Just as you can use Python in R, you can also do the opposite!

rpy2

The “rpy2” package for Python can be used to interface with R packages, enabling usage of CRAN and other R packages not found in Python. This can be used in both Python scripts and in Jupyter notebooks, and an example is shown below:

# For importin R datatypes
import rpy2.robjects as robjects
# For importing packages
from rpy2.robjects.packages import importr 

base = importr("base")
stats = importr("stats")

xs = robjects.FloatVector([1, 2, 3, 4, 5])
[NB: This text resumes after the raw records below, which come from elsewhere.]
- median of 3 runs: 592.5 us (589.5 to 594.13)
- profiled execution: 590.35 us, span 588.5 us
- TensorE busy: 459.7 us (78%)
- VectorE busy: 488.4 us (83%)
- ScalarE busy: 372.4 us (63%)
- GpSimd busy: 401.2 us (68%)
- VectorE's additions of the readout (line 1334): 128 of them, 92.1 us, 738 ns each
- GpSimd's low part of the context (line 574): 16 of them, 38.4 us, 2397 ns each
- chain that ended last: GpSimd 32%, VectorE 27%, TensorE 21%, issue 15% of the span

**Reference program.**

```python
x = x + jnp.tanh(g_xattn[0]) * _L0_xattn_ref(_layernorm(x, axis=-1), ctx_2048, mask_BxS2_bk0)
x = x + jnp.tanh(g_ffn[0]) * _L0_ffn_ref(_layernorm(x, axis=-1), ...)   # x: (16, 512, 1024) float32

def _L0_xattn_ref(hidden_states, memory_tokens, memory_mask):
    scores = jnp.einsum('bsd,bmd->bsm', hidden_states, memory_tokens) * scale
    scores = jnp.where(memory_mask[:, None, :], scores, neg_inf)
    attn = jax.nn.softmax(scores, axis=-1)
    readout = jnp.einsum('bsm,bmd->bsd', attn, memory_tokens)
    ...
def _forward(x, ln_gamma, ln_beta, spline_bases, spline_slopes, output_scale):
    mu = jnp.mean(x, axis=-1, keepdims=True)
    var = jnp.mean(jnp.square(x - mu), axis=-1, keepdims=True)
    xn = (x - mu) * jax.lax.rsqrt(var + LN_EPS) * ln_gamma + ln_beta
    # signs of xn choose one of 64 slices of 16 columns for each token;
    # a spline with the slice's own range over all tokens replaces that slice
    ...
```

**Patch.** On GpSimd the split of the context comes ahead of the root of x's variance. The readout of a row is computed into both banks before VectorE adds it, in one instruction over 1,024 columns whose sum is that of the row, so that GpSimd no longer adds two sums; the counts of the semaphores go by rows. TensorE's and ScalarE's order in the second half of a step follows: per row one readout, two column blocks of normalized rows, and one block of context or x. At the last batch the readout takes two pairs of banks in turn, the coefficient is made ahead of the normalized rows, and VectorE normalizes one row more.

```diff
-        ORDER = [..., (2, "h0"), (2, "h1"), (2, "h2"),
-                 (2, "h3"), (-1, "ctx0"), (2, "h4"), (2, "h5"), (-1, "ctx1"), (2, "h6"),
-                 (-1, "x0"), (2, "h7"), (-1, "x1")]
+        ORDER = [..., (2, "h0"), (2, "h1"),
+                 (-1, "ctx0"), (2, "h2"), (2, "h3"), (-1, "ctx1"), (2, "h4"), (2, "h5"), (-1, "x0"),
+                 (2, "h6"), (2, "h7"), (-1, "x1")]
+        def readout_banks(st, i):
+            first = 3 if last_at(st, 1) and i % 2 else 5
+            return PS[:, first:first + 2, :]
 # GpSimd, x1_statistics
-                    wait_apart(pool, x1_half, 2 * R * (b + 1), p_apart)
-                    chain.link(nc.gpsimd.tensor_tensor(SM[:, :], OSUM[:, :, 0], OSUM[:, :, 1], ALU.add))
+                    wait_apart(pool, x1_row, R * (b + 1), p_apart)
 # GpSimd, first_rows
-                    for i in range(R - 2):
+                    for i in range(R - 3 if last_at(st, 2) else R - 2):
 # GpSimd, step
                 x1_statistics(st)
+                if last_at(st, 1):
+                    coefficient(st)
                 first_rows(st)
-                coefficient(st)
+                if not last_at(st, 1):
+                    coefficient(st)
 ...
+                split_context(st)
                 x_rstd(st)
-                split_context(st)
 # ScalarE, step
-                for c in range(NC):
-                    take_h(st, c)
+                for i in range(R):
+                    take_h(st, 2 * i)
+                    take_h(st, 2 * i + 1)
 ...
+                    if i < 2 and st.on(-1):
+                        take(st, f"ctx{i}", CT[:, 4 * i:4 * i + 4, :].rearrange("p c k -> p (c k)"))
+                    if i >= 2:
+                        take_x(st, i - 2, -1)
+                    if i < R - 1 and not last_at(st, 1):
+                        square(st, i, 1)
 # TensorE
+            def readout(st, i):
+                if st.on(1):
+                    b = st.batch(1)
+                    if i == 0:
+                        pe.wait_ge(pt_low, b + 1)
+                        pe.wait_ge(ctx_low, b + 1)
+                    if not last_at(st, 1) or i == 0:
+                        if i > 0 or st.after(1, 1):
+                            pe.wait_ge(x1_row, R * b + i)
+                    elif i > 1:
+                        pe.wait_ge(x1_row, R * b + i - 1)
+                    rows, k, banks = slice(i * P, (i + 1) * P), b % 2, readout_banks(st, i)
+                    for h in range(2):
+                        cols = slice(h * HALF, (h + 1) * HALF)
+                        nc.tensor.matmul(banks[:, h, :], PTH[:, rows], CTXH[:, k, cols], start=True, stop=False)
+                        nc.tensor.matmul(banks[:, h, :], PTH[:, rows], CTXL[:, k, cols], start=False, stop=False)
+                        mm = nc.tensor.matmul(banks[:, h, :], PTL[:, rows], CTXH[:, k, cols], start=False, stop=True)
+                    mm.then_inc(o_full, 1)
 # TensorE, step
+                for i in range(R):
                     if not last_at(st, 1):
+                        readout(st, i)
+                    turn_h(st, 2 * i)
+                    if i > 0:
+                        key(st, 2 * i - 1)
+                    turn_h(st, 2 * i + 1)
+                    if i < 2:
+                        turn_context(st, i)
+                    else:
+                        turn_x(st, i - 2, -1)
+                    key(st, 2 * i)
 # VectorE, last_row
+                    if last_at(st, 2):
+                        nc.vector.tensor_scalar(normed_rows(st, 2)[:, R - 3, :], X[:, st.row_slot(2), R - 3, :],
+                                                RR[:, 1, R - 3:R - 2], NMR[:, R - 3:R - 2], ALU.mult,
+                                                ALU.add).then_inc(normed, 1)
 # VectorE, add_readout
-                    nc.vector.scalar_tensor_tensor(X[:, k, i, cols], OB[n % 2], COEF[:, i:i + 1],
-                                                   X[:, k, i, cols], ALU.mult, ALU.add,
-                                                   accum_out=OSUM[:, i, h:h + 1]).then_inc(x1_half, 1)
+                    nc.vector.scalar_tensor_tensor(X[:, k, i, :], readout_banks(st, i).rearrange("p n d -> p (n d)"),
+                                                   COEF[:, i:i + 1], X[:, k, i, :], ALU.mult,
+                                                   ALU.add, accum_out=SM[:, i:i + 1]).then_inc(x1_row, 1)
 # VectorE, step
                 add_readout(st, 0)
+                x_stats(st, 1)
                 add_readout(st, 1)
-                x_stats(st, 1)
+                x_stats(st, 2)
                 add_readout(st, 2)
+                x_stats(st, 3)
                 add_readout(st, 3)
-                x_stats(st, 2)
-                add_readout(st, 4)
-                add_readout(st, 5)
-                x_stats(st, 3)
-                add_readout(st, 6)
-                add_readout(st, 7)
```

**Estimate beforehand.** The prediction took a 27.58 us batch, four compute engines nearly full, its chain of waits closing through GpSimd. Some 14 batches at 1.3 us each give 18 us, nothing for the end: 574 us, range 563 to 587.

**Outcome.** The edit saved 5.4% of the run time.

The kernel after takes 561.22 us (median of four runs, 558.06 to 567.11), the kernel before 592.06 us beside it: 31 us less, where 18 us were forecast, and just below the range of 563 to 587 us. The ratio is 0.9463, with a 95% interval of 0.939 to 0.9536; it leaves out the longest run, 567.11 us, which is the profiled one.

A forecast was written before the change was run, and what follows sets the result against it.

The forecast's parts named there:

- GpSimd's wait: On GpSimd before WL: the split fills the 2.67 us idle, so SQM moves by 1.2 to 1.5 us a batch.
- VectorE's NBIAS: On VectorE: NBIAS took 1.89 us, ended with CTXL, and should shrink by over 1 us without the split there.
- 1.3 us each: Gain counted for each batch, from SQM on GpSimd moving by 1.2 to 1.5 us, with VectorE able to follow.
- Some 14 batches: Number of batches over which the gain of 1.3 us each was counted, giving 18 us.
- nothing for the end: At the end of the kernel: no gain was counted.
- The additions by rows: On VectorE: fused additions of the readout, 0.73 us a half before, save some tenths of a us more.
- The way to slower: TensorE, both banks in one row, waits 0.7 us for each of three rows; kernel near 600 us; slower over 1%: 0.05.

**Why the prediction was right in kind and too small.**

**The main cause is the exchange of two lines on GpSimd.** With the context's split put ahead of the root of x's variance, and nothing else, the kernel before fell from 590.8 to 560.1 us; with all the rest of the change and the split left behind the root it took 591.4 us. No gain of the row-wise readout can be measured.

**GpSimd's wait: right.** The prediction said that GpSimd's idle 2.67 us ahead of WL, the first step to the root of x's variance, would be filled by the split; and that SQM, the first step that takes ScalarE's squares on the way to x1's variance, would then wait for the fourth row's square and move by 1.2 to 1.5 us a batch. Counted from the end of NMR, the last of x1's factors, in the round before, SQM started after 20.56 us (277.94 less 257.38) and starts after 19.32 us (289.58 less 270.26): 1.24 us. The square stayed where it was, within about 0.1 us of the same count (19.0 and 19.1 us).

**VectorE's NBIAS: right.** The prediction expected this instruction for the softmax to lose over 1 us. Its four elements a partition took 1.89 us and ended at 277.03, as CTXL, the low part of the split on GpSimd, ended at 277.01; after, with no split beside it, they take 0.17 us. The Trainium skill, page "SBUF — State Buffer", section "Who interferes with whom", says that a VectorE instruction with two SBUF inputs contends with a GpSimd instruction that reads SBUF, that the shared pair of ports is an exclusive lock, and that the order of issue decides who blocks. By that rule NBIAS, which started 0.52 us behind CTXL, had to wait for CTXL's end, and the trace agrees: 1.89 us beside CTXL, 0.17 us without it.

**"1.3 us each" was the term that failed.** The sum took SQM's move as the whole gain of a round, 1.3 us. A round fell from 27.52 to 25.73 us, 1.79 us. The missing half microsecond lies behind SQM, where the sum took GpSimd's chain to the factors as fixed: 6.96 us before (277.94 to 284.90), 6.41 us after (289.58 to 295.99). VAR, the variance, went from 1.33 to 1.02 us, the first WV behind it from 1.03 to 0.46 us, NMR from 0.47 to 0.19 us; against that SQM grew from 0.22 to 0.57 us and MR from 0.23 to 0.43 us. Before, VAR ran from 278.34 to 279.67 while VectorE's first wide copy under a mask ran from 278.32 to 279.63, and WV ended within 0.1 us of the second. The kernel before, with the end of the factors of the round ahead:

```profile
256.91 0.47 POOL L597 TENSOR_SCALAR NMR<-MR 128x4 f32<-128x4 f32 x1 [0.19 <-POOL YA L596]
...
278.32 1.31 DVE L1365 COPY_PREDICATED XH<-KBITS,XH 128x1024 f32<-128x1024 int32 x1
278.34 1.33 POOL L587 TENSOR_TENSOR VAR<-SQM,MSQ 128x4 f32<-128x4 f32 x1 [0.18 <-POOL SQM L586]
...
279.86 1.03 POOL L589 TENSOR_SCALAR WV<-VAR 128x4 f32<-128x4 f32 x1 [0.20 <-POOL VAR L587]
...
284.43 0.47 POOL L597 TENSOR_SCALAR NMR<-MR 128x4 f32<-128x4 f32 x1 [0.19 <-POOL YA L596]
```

For more information, you can check out the rpy2 official documentation.

Dataframe Manipulation

The main workhorse for analyzing data is the ability to manipulate data tables, or “dataframes”. As a statistical programming language, R has many built-in functions for dataframe manipulation (e.g. data.frame is built-in). Python requires packages for manipulating data tables, of which the most popular are numpy and pandas.

More information on the exact syntax can be found in the provided links to the documentation.

numpy

The numpy package is essentially the package for numeric matrix operations in Python. You’ll find that numpy is included as a dependency in many packages for this reason, and unning matrix operations will often require converting dataframes into numpy matrices. In addition, numpy matrices must all be of the same data type, unlike pandas dataframes, and indexing is only integer-based.

For more information on numpy syntax, see the documentation.

pandas

The pandas package is essentially the package for data manipulation. This package provides utilities such as reading/writing data in spreadsheets, merging/grouping dataframes, and more. The pandas DataFrame object is more or less equivalent to the data.frame object in R. Just as in a data.frame object, the pandas DataFrame can contain multiple data types and can be indexed by labels.

It is important to note that a pandas Series is distinct from a pandas DataFrame. A Series object will only have one column, while a DataFrame object can have one or more columns. Certain functions will only work for objects of either a Series or DataFrame type, so be aware of which one you’re working with.

For more information on pandas syntax, see the documentation.

Visualization

Python also has many libraries for visualizing data, but the two most commonly used packages are seaborn and matplotlib. While I won’t go into too much detail on the exact syntax (instead I’ll provide references to the documentation, which should have more than enough detail), I’ll give a high-level explanation of the differences between the two.

In general, while seaborn and matplotlib provide a lot of coverage, there are many plots in R that you can’t create in Python (for example, there’s no faceting in Python). This is why R is still the language of choice for statisticians to visualize data. However, matplotlib and seaborn still are a great option for visualizing the results of your Python code. There are also some task-specific visualization packages (e.g. Tensorboard for Tensorflow neural nets) that exist in Python that are not in R.

seaborn

The package seaborn is a higher-level API that is faster, simpler to use, and has a better default aesthetic. However, because it is simpler there is a more limited range of available plot types and it’s harder to manipulate specific components of the plot.

For more information on seaborn syntax, see the documentation.

matplotlib

The package matplotlib is a lower-level API that has more available plot types and enables customization of just about every element on the plot. However, because there are more options usage is not as easy as in seaborn, and getting your plot just right can take longer.

For more information on matplotlib syntax, see the documentation.

Also, fun fact: matplotlib is based on the visualization syntax for MATLAB, so if you’ve used MATLAB before the syntax is very similar!